Two hours after the fire began, from the Charles River, Massachusetts Avenue Bridge or Storrow Drive, you could see streams of water from fire hoses pouring onto the residence, and the flames slowly and reluctantly dying.

How did this fire begin? It's not yet clear. The building and the area around it is being treated as a crime scene, but Finn said that's not unusual.

"Most sudden deaths are treated as a crime scene," he said. "But I don't believe this is anything other than the accidental death of two firefighters. I don't have any reason to believe there was any criminal intent yet. But that needs to be vetted through the investigation. The only thing suspicious was the rate of travel. The fire developed so quickly. And I think that, again, goes toward the wind."
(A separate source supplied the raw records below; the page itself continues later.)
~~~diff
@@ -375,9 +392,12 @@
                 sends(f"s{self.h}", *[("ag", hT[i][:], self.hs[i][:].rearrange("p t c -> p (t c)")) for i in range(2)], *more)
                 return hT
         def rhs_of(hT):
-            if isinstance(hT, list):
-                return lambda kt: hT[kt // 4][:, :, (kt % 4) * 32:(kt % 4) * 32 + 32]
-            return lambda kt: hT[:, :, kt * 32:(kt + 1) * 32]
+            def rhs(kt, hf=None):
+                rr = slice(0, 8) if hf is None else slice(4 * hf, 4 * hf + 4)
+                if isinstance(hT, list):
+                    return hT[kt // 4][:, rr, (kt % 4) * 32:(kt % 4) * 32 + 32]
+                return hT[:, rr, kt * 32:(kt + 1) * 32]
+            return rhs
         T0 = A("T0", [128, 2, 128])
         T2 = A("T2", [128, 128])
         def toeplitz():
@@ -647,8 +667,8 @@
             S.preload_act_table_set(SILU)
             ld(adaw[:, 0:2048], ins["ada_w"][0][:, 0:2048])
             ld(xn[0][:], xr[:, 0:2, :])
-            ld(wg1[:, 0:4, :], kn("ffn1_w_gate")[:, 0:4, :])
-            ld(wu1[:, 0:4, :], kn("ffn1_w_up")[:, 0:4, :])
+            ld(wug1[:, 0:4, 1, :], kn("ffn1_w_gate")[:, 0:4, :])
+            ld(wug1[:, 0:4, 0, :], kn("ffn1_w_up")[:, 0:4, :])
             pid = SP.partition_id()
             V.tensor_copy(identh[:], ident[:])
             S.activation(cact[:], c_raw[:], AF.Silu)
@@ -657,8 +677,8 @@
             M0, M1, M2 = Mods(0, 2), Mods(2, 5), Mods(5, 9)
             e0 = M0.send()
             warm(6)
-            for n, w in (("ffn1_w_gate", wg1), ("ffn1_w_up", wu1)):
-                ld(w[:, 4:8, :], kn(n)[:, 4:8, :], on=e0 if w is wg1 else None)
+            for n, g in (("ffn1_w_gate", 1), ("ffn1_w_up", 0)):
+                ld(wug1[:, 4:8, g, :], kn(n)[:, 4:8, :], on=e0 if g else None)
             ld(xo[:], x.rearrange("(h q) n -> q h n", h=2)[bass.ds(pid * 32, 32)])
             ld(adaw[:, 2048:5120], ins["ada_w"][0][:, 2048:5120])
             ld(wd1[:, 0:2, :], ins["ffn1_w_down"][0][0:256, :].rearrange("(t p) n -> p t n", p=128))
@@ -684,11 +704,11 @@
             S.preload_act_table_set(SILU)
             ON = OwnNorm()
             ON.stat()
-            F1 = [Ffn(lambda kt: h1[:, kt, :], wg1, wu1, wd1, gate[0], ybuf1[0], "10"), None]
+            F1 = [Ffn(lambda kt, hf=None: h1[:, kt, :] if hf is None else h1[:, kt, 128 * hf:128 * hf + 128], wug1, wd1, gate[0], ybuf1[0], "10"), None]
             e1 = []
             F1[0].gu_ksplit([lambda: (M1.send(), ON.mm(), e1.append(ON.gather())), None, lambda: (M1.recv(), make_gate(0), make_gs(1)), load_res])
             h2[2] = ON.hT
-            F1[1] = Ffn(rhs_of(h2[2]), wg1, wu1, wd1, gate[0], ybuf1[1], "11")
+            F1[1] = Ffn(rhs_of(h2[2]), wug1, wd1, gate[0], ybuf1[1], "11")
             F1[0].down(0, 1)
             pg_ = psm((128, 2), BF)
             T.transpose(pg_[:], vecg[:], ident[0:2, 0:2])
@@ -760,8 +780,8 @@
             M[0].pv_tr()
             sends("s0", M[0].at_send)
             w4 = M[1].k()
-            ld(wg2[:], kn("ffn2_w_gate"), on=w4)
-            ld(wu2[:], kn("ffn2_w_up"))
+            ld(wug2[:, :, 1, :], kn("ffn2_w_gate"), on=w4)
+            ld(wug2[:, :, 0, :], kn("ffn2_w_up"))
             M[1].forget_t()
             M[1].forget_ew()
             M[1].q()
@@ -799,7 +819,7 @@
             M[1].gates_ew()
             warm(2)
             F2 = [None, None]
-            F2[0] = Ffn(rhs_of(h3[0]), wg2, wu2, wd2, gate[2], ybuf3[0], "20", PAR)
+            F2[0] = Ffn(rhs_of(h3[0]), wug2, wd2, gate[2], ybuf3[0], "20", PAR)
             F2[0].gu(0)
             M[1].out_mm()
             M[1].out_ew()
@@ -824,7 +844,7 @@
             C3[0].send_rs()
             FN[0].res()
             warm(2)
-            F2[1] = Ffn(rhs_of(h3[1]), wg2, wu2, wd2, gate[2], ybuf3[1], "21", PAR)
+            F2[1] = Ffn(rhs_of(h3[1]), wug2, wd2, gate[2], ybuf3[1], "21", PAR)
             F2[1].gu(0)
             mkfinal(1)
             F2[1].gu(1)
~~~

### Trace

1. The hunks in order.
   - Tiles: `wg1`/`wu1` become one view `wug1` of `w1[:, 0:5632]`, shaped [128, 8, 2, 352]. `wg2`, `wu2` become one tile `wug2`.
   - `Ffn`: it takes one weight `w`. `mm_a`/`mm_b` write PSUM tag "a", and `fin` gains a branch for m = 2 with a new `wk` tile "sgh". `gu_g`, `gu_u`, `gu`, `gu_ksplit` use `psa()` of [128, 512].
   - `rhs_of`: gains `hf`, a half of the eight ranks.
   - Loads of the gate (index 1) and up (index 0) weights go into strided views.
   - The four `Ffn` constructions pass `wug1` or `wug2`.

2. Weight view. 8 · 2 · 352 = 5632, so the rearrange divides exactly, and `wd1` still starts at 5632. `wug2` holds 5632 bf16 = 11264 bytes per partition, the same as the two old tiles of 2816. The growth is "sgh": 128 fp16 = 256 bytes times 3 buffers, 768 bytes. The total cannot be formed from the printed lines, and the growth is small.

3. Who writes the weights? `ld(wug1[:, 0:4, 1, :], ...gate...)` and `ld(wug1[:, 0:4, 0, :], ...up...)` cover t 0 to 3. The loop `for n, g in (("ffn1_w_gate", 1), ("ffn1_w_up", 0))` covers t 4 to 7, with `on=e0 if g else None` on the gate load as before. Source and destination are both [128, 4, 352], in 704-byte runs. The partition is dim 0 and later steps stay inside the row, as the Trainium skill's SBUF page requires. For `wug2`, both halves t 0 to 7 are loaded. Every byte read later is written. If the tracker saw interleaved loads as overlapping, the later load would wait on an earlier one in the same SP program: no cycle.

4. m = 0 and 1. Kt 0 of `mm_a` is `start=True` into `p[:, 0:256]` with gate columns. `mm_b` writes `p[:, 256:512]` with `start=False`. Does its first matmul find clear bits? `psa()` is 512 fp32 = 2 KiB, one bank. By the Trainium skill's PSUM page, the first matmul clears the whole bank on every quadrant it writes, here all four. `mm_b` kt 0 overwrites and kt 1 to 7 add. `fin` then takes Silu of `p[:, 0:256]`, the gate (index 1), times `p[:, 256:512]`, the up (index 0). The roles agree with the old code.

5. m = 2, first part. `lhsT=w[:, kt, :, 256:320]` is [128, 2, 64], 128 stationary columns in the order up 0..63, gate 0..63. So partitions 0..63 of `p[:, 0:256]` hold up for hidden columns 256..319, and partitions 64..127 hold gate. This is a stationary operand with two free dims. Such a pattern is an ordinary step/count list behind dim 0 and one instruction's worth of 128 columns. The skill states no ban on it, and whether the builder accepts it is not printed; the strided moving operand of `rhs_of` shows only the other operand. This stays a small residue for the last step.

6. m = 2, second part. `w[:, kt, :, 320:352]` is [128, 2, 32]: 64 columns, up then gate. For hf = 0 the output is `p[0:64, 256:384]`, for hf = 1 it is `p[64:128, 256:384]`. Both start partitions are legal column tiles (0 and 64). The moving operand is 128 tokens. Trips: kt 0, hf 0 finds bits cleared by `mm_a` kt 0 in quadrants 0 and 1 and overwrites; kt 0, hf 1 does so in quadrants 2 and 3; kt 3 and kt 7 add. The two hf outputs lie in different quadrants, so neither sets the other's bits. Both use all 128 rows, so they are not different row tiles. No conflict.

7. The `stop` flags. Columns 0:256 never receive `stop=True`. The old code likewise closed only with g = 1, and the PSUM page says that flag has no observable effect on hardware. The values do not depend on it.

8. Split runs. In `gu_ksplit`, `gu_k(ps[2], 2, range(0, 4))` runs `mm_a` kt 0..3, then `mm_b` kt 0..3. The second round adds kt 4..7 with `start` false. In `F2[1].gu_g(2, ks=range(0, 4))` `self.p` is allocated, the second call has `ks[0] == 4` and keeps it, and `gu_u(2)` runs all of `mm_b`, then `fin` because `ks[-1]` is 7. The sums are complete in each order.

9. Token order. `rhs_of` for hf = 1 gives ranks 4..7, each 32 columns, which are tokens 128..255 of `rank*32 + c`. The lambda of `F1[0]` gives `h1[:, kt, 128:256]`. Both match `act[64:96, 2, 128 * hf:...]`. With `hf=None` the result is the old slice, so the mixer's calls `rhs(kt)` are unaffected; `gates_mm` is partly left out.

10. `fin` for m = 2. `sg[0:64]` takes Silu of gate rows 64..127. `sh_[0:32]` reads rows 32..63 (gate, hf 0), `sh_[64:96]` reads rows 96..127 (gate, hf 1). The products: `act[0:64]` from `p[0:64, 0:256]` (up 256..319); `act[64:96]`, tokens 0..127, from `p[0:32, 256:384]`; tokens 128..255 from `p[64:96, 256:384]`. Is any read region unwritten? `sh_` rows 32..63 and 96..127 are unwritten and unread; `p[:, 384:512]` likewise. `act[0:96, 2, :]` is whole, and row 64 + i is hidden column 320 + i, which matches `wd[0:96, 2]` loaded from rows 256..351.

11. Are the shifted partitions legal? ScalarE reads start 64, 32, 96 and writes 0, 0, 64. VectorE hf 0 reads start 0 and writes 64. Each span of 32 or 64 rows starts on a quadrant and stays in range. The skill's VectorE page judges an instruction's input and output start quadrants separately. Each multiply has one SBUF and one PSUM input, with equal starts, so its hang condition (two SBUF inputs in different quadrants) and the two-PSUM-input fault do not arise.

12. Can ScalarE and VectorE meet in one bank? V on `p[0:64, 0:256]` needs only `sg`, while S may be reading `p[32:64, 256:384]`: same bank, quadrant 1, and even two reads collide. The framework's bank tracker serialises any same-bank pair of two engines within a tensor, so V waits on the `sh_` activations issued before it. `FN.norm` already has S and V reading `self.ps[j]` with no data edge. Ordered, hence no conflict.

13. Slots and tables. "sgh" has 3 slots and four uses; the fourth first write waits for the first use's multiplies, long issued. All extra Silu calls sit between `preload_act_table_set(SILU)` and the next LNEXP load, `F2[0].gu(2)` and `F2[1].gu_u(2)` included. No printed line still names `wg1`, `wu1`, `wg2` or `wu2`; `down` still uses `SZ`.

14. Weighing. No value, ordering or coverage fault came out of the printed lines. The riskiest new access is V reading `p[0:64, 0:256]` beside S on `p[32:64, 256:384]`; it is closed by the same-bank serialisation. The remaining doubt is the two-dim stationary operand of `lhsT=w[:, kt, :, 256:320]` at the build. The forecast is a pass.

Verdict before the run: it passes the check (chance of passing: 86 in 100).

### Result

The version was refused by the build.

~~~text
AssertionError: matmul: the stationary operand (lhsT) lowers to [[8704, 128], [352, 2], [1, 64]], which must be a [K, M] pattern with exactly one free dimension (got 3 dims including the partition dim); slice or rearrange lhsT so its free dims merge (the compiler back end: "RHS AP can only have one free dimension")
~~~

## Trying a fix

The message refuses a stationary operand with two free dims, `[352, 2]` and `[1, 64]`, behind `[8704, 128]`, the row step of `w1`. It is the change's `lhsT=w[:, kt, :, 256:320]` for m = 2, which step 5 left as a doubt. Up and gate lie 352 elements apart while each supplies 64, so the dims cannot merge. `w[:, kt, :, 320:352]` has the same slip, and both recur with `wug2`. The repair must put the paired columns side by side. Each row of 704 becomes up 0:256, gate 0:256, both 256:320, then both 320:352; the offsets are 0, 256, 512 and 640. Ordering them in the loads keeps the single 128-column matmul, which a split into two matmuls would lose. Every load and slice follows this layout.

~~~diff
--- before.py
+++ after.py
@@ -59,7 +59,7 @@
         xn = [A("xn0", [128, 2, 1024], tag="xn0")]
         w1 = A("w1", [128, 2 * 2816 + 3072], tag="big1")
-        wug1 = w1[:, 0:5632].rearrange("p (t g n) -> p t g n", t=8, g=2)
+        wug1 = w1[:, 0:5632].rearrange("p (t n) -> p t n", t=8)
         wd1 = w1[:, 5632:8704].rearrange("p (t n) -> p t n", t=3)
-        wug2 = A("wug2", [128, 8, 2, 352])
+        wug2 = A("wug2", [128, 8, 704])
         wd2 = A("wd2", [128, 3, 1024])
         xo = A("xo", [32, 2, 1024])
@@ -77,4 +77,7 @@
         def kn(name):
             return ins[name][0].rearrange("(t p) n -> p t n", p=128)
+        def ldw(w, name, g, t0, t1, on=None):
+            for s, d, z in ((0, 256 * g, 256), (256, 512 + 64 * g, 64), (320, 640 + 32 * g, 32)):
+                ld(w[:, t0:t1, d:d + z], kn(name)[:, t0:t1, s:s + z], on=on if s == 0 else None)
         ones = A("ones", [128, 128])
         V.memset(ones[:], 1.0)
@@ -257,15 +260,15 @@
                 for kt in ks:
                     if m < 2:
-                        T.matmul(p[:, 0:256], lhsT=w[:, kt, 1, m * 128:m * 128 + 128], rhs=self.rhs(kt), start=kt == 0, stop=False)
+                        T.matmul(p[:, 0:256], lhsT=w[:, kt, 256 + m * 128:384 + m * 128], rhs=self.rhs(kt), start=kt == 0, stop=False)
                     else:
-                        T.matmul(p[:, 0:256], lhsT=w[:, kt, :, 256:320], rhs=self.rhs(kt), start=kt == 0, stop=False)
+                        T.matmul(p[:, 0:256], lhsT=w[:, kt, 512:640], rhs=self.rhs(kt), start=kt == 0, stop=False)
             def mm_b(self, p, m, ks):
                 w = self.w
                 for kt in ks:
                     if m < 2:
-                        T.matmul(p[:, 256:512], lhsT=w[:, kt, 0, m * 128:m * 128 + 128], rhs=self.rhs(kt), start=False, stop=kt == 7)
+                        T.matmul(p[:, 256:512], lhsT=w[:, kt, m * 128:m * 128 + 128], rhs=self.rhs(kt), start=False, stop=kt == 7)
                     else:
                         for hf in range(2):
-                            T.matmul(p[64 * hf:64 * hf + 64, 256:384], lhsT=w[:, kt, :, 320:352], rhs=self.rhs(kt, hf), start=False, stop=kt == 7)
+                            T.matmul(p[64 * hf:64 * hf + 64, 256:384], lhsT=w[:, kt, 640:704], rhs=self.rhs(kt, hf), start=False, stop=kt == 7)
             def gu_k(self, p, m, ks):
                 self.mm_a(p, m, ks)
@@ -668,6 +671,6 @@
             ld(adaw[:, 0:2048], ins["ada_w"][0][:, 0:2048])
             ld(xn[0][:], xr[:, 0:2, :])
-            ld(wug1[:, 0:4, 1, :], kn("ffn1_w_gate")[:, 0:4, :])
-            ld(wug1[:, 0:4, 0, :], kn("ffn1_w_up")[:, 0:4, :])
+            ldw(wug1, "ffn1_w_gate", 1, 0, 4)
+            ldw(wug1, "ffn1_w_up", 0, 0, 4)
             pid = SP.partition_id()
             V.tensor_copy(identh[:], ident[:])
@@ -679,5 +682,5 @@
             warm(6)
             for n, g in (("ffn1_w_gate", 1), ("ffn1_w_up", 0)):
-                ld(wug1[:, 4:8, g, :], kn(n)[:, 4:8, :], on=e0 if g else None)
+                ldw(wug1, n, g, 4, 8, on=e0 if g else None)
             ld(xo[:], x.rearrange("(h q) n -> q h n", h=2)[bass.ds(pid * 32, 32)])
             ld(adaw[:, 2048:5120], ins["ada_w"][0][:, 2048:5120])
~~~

This was a tragic situation, but it could have been worse if not for firewalls protecting adjacent buildings, said Boston Fire spokesman Steve MacDonald.

"There appeared to be firewalls that prevented the spurt of fire to either side," MacDonald said. "We did have a structural engineer on the scene to advise us as we fought the fire … the building, when all is said and done, is a total loss."

A Firewall is probably the only reason that Peter Weiss, who lives next door, still has a home to return to.

"I'm pretty glad," said Weiss, who was not home when the fire began.

Weiss has a home still, but wasn't allowed to go back there just yet.

"You're basically adjacent to an active fire right now," a police officer told Weiss. "They're not going to let you into your house, sir. The carbon monoxide alone would knock you out."

Weiss and his miniature greyhound dog on a leash both shivered in the wind that pushed temperatures into the teens. With his home blocked by yellow tape, fire trucks and a police officer, Weiss turned around and went back to the hotel where he was staying.

A few feet away, glancing toward the firefighters still on the job late into the night, two neighborhood residents said they had come to this spot because the two fallen firefighters were on their minds.

"I'm so upset," one woman said. "I mean, these poor guys. They're young guys. One of them had three children. It's horrible … These firemen lost their lives saving people."

Firefighters and police officers saluted when Walsh’s body was finally recovered and wheeled out on a gurney — his body wrapped in black cloth. At a press conference held on the corners of Marlborough and Exeter Streets, Mayor Marty Walsh called the men heroes.

"We lost two heroes here today," Walsh said. "It makes me proud to be mayor of the city of Boston after watching the way the men and women of the Boston Fire Department worked today. These two heroes ran into a burning building, got people out of the building."

Moistened by water still seeping from hydrants and hoses, a fireman’s heavy jacket glistened under the glare of TV lights; his face also glistened from the mist that comes with grief.

"It’s a very sad day," said Rich Paris, president of the Boston Firefighters Union. "I knew Michael Kennedy. I was with him last night at the burns convention that's in town. And I knew Eddie Walsh, also. Two great firefighters. And all those firefighters who worked there today, people were saved for their actions at that fire today. Citizens were saved, and that's what we do. We sacrifice our lives for the citizens of the city of Boston. That's what firefighter Michael Kennedy and Lt. Eddie Walsh did today."

This morning, many hours after the fire began, the smell of smoke, like the odor of burnt ash in a fireplace. Still lingered in the air over the Back Bay — a reminder of a tragedy, the beginnings of a cleanup, and the start of an investigation into how this happened and why.